This parameter controls whether a quote mark can be represented by \’ in the escape string syntax (E’…’).
At a glance
| Property | Value |
|---|---|
| Parameter | backslash_quote |
| Category | Version and Platform Compatibility |
| Default | safe_encoding |
| Value type | enum |
| Change scope | Per-session (SET) |
| Available in | PostgreSQL 12, 13, 14, 15, 16, 17, 18, 19 (added in 12) |
What it does
This parameter controls whether a quote mark can be represented by \’ in the escape string syntax (E’…’). The preferred, SQL-standard way to represent a quote mark is by doubling it (”) but PostgreSQL has historically also accepted \’. However, use of \’ creates security risks because in some client character set encodings, there are multibyte characters in which the last byte is numerically equivalent to ASCII \. If client-side code does escaping incorrectly then an SQL-injection attack is possible. This risk can be prevented by making the server reject queries in which a quote mark appears to be escaped by a backslash. The allowed values of backslash_quote are on (allow \’ always), off (reject always), and safe_encoding (allow only if client encoding does not allow ASCII \ within a multibyte character). safe_encoding is the default setting.

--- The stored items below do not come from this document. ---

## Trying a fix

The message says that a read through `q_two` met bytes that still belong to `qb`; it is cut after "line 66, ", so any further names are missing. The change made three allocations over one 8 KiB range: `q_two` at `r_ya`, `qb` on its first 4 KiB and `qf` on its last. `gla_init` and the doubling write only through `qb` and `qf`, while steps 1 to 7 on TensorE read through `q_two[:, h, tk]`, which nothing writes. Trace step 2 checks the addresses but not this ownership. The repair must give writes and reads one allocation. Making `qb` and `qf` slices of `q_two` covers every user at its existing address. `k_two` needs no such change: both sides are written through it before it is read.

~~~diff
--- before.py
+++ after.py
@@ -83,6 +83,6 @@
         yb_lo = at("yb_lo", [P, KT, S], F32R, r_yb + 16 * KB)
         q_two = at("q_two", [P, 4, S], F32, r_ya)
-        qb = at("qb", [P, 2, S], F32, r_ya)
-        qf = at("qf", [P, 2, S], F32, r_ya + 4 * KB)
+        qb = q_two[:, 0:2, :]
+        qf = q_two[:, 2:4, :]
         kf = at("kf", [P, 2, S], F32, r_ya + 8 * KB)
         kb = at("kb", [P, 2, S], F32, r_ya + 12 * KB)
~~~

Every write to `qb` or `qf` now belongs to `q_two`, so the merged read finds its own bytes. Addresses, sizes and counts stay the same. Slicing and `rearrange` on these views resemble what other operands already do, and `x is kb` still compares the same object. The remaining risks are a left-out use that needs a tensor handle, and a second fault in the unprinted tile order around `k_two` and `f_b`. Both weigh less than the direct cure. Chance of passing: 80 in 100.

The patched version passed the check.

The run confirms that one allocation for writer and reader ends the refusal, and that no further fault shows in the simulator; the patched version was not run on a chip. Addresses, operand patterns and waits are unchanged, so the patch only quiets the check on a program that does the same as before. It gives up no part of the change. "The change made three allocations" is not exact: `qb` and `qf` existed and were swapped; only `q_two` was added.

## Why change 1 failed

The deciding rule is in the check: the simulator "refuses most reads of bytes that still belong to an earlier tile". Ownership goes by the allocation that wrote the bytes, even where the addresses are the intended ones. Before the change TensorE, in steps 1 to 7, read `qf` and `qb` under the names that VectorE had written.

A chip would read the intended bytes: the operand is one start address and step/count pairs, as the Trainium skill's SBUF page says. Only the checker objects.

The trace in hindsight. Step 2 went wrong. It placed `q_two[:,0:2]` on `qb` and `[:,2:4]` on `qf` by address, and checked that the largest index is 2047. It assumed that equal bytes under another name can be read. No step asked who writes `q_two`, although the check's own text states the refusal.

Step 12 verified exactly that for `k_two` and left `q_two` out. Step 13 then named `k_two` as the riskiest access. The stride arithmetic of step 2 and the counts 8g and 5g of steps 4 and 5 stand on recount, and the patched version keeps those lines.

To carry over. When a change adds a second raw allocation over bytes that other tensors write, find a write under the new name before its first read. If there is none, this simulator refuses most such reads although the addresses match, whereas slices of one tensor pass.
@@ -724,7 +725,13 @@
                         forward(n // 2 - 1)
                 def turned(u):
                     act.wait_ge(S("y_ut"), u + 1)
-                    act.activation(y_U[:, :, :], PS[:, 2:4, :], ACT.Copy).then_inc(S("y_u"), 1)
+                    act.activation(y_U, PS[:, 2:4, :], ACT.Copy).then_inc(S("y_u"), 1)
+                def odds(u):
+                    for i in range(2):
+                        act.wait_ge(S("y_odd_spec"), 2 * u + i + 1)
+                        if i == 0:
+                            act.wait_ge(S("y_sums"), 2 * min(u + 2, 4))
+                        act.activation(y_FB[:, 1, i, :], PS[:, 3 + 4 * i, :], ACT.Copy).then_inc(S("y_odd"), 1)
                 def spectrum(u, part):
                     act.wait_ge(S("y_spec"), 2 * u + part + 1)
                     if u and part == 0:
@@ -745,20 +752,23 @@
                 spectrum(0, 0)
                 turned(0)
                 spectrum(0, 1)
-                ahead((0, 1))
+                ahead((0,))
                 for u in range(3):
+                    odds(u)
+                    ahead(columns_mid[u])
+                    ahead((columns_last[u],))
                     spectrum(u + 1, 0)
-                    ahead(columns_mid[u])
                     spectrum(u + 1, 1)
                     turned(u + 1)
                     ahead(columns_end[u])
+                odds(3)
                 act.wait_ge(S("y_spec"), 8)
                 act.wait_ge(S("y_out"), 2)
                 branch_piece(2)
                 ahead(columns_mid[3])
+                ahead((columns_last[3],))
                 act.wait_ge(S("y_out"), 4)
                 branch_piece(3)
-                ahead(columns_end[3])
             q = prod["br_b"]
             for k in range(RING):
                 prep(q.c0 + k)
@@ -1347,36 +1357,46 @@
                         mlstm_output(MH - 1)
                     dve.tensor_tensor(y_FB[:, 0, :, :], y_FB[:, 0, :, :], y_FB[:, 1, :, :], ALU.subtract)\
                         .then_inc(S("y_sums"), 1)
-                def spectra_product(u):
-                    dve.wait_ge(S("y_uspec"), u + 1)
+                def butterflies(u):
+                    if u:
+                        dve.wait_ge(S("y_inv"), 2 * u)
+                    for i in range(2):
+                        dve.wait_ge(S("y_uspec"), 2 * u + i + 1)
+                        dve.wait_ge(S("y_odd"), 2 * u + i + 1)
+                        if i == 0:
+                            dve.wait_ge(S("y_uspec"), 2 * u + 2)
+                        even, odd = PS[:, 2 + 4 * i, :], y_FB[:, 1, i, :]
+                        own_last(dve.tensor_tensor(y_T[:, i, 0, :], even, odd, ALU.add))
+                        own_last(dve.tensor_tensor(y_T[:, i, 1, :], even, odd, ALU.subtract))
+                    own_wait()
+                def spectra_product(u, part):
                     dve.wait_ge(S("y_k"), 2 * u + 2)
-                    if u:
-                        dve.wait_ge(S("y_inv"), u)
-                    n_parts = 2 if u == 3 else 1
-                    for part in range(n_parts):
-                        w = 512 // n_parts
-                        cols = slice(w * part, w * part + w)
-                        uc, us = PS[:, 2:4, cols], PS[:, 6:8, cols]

Note that in an ordinary string literal, \ just means \ anyway. This parameter only affects the handling of escape string syntax.
(Description quoted from the official PostgreSQL documentation.)
How to apply a change
Can be set per session with SET, per role/database with ALTER ROLE/DATABASE ... SET, or globally in postgresql.conf.
Inspect the current value and source with SHOW backslash_quote; or SELECT name, setting, unit, context, source FROM pg_settings WHERE name = 'backslash_quote';.
Tuning guidance
This controls backward-compatibility behaviour, not performance. Keep it at the modern default unless a specific legacy application depends on the older behaviour; turning compatibility flags on to paper over application bugs stores up problems for a future upgrade. Treat any non-default value as technical debt to remove.